Fabian struck Bermuda with 120 mph (192 km/h) winds, making it the strongest storm in nearly 80 years to hit the British crown colony. The hurricane downed hundreds of trees and power lines.

CNN Correspondent Gary Tuchman toured the islands in the storm's aftermath, noting extensive -- but not catastrophic -- damage.

"We've seen roofs off but very few homes actually totaled," he said. "And that's partly because of the very strict building codes here."

On Monday, the National Hurricane Center in Miami, Florida, reported Fabian was weakening as it continued to move toward the north Atlantic. At 11 a.m. EDT, the storm was about 680 miles (1,088 kilometers) east of Cape Race, Newfoundland, moving toward the northeast near 39 mph (63 km/h).

Fabian's strong winds decreased to near 75 mph (120 km/h). Forecasters said they expect Fabian to lose its tropical status Monday.

Scott said a hurricane had not killed anyone in Bermuda since a Category 3 storm scored a direct hit in 1926.
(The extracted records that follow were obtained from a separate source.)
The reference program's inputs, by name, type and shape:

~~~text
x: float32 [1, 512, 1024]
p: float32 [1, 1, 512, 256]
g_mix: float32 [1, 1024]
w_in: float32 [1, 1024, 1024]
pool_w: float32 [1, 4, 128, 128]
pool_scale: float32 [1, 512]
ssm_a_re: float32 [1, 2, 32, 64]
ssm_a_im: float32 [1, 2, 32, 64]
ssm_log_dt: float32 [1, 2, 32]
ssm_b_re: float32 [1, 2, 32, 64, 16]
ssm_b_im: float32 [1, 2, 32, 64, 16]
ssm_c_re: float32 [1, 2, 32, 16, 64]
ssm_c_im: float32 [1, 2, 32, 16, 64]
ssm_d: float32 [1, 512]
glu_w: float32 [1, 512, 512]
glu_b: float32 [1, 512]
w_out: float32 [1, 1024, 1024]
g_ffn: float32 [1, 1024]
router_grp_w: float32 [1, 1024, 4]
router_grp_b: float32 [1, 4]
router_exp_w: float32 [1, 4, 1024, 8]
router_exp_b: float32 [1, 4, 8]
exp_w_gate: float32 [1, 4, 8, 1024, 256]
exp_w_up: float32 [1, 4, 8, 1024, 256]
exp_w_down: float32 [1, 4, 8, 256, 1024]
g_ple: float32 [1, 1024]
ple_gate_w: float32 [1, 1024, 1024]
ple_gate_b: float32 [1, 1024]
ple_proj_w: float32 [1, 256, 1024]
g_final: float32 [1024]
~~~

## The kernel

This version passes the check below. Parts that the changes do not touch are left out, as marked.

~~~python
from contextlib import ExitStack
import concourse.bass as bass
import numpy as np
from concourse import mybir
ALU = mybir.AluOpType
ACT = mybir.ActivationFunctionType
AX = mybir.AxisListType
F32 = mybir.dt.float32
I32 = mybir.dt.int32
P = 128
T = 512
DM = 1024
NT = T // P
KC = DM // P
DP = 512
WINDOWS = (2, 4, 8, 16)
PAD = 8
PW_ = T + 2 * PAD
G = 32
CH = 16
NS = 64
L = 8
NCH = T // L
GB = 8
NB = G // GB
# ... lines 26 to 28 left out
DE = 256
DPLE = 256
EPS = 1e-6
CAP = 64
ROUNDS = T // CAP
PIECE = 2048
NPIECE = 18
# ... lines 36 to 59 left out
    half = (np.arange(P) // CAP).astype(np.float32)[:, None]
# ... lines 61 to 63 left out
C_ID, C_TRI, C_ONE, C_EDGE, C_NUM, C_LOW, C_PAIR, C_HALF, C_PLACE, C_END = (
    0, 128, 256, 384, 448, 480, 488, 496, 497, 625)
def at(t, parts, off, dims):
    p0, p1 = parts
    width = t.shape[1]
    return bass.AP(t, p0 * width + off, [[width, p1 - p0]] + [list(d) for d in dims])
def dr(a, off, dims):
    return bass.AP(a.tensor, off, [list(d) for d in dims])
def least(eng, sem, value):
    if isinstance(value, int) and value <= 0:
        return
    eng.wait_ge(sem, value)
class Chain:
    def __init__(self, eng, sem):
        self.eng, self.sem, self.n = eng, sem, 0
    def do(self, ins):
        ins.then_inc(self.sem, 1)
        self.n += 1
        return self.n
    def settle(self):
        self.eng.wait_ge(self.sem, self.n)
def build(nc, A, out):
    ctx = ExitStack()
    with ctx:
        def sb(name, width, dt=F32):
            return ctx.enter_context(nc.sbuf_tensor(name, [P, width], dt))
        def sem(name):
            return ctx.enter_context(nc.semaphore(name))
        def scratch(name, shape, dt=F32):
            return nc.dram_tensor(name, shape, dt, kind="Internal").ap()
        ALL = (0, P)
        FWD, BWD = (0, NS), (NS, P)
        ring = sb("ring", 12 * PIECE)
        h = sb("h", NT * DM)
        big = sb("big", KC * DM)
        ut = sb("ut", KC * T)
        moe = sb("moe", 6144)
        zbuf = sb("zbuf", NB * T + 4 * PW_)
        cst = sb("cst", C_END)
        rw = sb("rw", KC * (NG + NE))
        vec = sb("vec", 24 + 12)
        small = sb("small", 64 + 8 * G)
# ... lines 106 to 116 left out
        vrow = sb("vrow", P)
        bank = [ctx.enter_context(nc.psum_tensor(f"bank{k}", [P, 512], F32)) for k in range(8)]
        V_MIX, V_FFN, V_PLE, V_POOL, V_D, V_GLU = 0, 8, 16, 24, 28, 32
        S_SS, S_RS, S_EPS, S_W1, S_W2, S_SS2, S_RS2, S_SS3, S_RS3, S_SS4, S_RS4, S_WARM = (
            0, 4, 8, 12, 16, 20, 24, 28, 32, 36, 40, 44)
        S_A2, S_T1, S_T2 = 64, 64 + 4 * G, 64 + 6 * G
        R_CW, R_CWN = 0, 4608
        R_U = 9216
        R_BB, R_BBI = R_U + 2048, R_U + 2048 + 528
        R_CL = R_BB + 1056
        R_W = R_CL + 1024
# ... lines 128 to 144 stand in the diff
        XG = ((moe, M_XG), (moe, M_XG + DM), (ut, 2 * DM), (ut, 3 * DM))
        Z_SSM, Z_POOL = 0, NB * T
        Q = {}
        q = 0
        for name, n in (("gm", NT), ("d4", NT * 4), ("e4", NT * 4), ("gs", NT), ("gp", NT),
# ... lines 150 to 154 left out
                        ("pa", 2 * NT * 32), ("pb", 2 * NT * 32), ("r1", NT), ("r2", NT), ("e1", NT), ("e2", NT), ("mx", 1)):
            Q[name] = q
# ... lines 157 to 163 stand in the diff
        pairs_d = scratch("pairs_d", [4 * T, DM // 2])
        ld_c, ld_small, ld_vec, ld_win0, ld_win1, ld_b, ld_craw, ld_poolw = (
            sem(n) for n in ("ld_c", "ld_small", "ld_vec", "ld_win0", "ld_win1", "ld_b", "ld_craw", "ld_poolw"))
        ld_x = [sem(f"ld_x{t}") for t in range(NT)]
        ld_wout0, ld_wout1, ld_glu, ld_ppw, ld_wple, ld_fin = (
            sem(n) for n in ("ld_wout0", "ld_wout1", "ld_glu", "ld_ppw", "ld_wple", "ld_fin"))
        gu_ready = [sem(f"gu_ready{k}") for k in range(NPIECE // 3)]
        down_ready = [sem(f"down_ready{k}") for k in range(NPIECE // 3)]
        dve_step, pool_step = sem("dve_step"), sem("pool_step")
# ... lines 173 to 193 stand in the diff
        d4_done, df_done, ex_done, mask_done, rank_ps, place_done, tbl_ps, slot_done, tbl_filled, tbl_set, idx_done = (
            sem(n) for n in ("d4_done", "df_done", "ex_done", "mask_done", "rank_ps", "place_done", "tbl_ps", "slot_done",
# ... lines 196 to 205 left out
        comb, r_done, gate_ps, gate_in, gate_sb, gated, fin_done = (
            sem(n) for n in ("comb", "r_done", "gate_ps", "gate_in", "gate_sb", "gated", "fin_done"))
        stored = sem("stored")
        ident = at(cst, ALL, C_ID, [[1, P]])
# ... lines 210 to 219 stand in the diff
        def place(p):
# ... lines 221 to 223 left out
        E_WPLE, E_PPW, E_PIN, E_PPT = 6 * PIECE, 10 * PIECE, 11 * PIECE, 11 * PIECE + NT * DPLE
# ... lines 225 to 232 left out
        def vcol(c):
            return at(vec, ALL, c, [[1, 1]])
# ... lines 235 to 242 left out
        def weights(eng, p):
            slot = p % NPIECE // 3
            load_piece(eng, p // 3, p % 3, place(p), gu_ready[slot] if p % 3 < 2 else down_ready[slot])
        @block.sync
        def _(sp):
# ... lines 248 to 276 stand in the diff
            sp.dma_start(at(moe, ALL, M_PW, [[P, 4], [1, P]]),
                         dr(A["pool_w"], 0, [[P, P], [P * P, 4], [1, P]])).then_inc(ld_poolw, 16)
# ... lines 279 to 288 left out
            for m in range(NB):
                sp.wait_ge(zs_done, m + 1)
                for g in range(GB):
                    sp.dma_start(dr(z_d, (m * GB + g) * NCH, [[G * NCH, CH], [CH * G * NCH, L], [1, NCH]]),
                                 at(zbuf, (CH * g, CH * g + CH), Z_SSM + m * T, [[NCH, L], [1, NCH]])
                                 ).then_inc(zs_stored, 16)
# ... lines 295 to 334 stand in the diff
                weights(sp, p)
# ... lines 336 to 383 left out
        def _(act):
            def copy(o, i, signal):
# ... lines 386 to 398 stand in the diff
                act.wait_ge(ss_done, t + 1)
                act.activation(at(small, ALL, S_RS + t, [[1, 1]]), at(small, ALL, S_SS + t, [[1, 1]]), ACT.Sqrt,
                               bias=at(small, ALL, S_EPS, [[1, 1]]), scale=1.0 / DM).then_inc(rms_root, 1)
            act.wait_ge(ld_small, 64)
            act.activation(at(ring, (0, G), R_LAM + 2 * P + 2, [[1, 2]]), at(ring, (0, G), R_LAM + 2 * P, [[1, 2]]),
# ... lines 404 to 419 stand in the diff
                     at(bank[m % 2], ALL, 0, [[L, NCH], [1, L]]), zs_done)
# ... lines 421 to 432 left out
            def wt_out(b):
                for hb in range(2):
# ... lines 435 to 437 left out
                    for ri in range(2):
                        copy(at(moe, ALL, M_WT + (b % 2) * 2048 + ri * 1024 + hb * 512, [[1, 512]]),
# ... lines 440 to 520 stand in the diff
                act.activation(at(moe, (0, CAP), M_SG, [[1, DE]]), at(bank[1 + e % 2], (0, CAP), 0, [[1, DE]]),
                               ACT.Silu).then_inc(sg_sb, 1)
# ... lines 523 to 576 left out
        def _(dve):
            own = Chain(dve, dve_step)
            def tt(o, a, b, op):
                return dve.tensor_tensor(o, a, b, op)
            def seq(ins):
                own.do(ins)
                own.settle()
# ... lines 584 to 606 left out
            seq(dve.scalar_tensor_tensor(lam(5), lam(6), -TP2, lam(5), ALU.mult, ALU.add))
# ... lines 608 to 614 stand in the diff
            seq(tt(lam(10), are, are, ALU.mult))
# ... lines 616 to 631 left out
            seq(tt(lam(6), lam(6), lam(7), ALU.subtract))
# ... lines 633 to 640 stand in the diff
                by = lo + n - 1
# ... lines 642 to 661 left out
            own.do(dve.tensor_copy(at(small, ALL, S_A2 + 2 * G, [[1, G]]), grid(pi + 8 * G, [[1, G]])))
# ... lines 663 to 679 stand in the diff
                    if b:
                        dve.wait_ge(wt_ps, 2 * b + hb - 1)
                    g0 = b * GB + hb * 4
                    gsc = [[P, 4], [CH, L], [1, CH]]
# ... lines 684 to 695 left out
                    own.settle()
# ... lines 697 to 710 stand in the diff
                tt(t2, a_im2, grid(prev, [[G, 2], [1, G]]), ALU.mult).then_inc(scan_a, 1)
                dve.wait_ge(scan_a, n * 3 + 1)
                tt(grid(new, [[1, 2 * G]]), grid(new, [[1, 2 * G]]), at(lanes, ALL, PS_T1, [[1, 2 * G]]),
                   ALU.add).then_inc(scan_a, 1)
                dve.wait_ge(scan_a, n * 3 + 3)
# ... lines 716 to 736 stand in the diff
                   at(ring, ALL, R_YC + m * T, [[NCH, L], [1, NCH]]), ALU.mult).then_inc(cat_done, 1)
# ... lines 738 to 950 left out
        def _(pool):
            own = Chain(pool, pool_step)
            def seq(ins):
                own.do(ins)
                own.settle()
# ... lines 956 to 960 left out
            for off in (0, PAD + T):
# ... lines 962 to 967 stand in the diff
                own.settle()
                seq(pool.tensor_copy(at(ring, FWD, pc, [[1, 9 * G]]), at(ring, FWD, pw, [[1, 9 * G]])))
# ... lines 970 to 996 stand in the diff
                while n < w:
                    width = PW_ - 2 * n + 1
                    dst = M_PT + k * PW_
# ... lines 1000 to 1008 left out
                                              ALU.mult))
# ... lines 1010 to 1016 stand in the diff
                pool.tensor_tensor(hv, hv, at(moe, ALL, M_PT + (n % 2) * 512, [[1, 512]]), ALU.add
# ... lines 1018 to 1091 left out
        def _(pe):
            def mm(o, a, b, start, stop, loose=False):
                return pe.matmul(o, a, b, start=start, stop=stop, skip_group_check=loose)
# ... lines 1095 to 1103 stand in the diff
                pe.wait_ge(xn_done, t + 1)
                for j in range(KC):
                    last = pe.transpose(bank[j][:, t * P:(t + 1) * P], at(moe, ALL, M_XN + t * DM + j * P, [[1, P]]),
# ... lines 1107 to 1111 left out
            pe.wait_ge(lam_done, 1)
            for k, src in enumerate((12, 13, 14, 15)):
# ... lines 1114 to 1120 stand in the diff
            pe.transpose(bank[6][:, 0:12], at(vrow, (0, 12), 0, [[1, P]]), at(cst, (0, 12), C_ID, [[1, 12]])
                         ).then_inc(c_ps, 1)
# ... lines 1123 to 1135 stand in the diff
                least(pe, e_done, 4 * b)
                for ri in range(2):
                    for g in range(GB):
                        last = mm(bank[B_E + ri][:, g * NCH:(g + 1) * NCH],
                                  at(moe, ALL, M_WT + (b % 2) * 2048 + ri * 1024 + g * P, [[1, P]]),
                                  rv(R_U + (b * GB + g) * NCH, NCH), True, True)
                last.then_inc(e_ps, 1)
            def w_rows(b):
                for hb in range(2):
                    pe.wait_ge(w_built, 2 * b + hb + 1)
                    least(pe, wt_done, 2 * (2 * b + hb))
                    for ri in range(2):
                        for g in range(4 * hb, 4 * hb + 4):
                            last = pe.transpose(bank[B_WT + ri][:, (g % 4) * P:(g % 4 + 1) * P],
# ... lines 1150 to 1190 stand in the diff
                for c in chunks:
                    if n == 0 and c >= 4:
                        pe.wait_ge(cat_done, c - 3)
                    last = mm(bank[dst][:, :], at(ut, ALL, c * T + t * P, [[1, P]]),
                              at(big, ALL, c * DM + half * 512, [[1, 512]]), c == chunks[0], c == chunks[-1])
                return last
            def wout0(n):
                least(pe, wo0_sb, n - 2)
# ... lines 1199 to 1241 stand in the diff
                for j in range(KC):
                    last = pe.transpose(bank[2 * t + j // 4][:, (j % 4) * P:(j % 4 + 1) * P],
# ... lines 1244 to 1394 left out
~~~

Bermuda is no stranger to tropical weather, but it rarely has suffered a direct hit from a storm of Fabian's magnitude. Fabian was a Category 3 storm on the Saffir-Simpson scale measuring hurricane strength. Hurricanes are ranked 1 to 5 on the scale.

Hurricane Arlene, a Category 2 storm, hit the islands with 100 mph (160 km/h) winds in 1963, and Emily -- a Category 1 with 90 mph winds -- caused millions of dollars in damage with a direct hit in 1987. No hurricane had struck the island since then.

A Category 2 storm directly hit the islands in 1948 with 100 mph (160 km/h) winds, and the 1926 storm, at 121 mph (194 km/h), was only slightly stronger than Fabian.